А еще мучило сомнение: за кого приняла его государыня и публика — за желчного хулителя, а мысли его — за площадную брань? Именно это и давала ему понять Екатерина, да еще и обвинила, что-де авторитет русской самодержавной власти роняет перед Европой.
«Что подумают иностранные об нас, когда увидят, что есть у нас дураки, плуты!?» — снова иронизирует Новиков над тем упреком, что «доверенные люди» передали ему от государыни. Что подумают?
А вот что! В ответ Новиков быстро готовит замечательный фундаментальный труд — «Опыт исторического словаря о российских писателях» — от Нестора до своих современников. А через год — «Древнюю российскую вивлиофику» — многотомник о литературных памятниках допетровской Руси.

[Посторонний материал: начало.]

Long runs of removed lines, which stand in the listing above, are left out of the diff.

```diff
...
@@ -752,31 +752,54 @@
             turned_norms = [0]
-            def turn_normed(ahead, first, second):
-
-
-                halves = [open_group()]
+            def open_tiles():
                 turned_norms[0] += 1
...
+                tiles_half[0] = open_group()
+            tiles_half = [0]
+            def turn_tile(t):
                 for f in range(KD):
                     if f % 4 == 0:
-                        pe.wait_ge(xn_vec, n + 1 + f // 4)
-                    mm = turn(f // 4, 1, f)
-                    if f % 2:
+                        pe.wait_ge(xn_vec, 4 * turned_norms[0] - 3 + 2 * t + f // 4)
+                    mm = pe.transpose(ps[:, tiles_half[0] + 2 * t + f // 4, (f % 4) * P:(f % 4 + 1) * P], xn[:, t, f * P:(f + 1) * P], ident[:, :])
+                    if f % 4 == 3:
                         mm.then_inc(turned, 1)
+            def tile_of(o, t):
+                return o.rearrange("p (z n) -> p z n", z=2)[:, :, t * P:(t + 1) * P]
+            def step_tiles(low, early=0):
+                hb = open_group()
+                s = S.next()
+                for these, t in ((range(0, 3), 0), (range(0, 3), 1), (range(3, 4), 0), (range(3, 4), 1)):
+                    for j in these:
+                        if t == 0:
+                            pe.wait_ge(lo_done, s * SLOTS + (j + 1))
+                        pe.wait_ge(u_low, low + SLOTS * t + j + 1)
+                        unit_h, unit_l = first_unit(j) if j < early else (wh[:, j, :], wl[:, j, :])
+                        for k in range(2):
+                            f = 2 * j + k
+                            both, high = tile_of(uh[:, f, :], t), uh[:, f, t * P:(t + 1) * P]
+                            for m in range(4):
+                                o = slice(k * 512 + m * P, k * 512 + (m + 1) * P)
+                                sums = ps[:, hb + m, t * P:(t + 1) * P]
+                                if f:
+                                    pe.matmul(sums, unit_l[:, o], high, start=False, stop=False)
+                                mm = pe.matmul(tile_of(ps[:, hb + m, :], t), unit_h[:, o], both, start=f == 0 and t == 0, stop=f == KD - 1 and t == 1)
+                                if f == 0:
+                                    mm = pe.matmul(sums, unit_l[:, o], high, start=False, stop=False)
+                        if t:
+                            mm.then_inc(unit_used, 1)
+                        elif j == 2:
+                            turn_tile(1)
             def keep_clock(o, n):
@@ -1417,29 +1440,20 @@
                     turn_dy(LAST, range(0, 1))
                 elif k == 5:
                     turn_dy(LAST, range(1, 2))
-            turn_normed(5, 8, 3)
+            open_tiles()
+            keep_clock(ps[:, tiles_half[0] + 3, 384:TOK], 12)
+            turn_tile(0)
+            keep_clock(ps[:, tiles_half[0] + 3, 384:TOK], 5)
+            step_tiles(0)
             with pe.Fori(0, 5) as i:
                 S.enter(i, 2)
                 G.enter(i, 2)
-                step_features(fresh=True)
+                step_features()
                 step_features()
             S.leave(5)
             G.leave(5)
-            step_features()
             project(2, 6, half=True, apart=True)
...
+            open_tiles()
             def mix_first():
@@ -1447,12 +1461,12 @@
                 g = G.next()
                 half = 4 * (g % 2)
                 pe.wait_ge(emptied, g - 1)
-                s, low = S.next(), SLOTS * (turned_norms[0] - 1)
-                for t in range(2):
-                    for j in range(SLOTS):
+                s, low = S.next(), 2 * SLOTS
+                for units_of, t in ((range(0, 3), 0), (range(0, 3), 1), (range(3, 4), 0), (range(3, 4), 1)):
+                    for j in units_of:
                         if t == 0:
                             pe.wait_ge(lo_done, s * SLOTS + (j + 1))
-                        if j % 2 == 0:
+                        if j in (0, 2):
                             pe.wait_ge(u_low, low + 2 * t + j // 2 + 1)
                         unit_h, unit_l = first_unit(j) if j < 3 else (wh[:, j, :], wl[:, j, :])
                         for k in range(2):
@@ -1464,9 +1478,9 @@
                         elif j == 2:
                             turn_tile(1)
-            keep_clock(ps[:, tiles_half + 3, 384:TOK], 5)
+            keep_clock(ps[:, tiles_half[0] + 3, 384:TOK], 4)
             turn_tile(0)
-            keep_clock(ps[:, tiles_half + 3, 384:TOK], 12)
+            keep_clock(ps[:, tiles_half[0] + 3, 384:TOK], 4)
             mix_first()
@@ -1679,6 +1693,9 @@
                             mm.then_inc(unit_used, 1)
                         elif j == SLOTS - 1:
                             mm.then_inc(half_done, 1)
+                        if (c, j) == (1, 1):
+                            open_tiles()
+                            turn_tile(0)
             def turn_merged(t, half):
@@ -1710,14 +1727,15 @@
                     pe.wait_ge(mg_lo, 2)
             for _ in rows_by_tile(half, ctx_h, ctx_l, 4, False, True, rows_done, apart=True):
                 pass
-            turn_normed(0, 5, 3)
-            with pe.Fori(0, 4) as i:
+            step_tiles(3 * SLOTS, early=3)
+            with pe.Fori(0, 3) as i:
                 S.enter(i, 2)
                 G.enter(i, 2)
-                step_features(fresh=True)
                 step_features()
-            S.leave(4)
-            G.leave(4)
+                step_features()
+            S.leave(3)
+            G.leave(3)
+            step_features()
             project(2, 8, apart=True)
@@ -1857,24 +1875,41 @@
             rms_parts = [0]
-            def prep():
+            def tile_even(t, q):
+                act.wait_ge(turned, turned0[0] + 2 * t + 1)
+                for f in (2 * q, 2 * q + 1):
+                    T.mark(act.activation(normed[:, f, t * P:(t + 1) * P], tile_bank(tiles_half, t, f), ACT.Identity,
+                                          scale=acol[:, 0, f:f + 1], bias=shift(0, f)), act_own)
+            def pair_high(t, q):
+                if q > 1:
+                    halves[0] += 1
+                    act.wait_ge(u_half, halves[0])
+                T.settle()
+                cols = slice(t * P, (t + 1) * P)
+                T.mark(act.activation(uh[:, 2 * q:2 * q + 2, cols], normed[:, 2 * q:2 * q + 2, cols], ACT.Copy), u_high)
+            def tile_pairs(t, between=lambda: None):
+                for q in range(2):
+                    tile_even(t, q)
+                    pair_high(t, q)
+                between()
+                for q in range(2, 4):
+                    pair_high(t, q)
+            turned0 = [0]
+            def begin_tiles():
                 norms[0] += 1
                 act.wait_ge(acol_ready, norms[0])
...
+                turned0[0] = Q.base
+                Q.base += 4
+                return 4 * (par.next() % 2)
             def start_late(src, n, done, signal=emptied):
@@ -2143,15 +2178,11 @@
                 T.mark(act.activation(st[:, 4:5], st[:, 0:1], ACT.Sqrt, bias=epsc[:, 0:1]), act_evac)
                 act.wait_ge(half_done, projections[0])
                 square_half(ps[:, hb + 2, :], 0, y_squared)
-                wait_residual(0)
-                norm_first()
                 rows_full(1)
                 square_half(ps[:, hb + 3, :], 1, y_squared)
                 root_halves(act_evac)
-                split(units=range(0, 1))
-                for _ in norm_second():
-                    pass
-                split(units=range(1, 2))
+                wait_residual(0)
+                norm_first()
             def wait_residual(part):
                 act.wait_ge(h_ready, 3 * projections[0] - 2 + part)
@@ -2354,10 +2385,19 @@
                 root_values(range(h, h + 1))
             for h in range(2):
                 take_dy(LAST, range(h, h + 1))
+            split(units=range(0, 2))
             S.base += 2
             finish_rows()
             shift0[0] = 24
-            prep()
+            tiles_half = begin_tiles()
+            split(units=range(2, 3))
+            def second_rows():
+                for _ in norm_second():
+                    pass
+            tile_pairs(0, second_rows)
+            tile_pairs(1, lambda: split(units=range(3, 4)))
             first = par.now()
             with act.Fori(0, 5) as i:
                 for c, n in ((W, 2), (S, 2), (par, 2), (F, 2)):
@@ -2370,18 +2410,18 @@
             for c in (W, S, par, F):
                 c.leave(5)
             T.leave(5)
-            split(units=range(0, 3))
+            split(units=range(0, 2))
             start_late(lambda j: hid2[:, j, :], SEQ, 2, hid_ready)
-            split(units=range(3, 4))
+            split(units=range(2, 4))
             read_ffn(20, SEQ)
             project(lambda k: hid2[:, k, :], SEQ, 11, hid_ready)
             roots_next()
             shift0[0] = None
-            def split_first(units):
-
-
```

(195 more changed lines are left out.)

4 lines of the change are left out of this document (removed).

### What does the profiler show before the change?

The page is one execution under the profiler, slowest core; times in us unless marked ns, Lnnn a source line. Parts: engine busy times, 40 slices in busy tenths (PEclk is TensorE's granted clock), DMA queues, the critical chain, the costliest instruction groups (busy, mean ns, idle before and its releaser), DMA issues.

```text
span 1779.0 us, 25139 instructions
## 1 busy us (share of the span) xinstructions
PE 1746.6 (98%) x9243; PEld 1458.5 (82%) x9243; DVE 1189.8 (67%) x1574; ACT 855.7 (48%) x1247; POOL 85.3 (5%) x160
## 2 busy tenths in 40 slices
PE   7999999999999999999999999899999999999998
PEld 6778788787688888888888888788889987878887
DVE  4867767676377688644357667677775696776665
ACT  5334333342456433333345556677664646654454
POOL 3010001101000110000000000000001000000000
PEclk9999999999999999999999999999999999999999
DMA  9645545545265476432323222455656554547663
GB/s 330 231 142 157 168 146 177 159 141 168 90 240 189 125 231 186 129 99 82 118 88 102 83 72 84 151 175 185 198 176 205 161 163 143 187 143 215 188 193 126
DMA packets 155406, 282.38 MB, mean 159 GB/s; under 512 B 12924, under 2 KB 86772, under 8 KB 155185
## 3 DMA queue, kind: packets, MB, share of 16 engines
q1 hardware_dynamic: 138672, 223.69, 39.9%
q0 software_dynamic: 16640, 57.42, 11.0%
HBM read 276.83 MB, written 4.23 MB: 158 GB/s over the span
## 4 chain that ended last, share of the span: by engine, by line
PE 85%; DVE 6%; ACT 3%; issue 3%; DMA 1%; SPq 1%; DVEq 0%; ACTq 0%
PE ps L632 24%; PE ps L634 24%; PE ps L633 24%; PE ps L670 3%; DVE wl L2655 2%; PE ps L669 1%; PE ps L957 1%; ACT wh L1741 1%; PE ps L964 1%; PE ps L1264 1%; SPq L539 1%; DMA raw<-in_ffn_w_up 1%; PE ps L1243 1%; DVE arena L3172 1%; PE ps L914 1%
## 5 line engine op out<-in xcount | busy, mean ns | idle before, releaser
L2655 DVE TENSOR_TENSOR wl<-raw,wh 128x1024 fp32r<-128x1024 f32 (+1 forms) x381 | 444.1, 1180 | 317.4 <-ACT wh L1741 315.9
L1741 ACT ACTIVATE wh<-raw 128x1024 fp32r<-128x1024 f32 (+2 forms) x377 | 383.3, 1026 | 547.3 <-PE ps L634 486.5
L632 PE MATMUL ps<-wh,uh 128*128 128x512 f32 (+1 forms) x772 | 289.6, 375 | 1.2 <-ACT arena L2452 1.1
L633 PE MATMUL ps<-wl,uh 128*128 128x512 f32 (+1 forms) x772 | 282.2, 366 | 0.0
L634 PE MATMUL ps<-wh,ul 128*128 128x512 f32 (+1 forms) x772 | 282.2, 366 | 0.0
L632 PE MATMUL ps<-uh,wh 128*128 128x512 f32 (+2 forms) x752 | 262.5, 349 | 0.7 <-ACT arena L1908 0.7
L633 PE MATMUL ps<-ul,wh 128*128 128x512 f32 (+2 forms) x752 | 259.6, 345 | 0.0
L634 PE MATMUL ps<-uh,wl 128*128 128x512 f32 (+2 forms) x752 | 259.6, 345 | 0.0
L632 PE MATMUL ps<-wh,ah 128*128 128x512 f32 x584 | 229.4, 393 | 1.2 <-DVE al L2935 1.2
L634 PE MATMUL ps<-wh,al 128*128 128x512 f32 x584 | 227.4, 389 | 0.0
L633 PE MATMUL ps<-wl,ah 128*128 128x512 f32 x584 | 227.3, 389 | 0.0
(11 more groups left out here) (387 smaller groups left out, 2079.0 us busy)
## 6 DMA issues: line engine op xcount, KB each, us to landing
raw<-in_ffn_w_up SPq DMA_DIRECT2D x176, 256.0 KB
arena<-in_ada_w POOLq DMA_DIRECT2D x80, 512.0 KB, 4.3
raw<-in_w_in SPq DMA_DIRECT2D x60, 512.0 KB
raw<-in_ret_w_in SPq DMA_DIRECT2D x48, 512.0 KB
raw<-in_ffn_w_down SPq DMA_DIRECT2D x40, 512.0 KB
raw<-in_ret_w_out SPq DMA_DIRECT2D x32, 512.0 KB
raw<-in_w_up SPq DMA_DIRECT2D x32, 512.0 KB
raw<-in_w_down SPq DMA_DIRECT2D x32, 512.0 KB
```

И отголоском жесткого упрека Екатерины об унижении власти российской в глазах иностранцев звучит эпиграф к новому журналу Новикова «Кошелек» (1774 год): «Отечеству моему сие сочинение усердно посвящается».
«Кошелек» — это своего рода и отповедь соотечественникам, «кои безо всякого исследования внутренних, обольщены бывают снаружи блестящими дарованиями иноземцев. и не только чужие земли предпочитают своему Отечеству, но еще и к стыду целой России гнушаются своими соотечественниками.».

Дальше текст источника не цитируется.